Unregulated markets will always end up in scams and addiction. Because both are the fastest and more reliable way of getting money.

> There is an incentive to make games addictive.

It's not just games though, it's pretty much every digital service now.

Virtually every website has infinite scrolling and algorithms that tailor the feed directly to what "appeals" to the user now. It's all just drip-feeding dopamine to the user base so they stay engaged for the longest possible time.

Yes. The hardest part about telling my kid to get off his device is setting a good example by getting off mine.
Kids do what parents do, and what parents allow them to do. Allowing X hours daily gaming/screens is already bad parenting (depending on age but we talk about kids here), like it or not ask psychologists.

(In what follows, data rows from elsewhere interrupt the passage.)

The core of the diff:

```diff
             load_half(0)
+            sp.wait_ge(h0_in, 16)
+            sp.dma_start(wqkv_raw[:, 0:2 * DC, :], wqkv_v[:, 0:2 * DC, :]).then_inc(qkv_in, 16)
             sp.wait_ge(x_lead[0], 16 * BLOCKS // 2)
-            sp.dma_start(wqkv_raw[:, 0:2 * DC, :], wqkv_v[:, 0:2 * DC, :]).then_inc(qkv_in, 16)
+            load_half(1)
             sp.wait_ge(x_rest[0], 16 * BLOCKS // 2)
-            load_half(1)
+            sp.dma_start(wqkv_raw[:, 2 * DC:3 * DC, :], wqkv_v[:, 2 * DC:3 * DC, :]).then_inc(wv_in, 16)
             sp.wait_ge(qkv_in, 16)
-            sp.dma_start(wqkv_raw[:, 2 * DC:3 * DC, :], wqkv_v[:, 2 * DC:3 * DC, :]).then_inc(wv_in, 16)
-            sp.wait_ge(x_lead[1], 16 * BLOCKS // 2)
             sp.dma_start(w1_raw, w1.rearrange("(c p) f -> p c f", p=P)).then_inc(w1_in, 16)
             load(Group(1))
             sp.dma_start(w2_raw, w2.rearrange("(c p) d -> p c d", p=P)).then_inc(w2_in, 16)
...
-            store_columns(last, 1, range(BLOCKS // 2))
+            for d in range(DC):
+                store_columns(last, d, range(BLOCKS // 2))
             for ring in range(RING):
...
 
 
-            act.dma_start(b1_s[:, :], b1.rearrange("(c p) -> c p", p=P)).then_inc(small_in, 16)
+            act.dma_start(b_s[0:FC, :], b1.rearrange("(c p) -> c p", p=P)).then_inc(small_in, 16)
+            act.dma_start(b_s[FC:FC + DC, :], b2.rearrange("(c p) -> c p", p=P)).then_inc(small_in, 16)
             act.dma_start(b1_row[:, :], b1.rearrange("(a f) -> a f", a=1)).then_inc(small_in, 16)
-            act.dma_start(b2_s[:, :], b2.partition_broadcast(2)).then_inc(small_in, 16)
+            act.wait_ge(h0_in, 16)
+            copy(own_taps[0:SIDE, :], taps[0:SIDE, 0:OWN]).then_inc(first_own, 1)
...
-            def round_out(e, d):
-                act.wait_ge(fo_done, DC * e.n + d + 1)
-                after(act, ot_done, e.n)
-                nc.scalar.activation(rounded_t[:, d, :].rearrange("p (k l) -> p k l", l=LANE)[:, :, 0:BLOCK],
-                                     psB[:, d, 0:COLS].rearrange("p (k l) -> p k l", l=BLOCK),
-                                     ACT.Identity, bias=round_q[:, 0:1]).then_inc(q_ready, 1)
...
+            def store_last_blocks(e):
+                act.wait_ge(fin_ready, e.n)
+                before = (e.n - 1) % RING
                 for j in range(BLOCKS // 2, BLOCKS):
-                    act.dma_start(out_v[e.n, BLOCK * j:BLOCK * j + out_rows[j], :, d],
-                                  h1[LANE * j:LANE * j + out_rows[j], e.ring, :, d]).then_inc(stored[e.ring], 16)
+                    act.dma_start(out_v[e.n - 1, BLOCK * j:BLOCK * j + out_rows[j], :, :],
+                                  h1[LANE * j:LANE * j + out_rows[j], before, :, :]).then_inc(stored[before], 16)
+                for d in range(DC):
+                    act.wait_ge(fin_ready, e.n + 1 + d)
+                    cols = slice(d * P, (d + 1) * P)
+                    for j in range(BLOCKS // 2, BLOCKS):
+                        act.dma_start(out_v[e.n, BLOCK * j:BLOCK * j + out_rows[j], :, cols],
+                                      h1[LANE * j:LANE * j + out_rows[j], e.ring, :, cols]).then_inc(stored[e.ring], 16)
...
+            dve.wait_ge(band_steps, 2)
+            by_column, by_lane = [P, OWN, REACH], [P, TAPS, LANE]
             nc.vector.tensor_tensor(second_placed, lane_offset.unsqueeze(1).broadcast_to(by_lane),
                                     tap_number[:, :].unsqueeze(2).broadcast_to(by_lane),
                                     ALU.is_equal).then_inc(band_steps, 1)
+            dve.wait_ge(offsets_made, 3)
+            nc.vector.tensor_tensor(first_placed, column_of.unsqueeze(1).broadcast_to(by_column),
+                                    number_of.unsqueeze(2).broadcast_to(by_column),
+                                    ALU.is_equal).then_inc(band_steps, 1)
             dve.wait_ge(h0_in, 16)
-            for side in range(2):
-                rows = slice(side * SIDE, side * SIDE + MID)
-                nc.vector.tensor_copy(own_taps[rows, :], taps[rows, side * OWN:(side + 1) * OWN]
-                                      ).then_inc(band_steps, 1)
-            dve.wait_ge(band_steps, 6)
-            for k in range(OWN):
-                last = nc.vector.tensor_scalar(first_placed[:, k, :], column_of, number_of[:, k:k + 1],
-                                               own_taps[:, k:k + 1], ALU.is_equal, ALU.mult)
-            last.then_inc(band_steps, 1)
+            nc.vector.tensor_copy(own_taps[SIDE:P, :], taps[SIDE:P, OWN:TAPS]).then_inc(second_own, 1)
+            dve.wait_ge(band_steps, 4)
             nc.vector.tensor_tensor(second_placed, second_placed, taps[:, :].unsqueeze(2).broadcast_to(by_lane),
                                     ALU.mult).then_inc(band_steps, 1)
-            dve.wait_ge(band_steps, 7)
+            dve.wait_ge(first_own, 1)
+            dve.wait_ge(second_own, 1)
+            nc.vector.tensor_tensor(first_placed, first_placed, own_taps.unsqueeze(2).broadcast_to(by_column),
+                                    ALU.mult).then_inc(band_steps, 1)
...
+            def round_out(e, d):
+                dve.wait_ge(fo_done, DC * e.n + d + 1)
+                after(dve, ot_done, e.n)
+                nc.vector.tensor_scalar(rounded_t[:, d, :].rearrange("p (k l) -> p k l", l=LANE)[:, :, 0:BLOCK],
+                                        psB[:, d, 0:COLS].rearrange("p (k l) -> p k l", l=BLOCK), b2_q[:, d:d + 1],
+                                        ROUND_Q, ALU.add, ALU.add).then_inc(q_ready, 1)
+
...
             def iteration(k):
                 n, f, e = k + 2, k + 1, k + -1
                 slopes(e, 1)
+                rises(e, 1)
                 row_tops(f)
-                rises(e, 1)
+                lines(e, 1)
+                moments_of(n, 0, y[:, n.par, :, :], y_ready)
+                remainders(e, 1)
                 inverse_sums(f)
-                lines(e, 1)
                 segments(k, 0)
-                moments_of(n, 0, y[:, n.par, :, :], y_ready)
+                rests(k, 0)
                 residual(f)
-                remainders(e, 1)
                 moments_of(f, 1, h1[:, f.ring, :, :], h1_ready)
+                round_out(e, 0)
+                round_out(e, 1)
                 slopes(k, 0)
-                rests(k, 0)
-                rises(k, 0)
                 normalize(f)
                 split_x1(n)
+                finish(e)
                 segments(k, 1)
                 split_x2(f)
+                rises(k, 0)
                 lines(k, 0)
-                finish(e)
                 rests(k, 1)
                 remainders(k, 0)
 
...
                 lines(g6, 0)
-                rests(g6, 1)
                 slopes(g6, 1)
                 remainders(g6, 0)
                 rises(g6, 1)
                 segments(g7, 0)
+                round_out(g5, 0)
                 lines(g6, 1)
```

At the end its just same genes & upbringing from the same genes (or failure to do so and ie nanny picks up).

Everything else is just an empty blah. Every single time there is unruly kid, I look at parental behaviors and its pretty obvious. Reverse is also true - every properly caring involved parent has much better behaving kid(s) around.

There are kids with autism and ADHD that you may have not considered.
> asking to do things outside like learning to ride bikes

They sound deprived, why haven't you got them a bike if you're complaining about screen time?

> It's such a huge difference. It is the devices. It's 100% the devices.

You sound like you're convincing yourself here.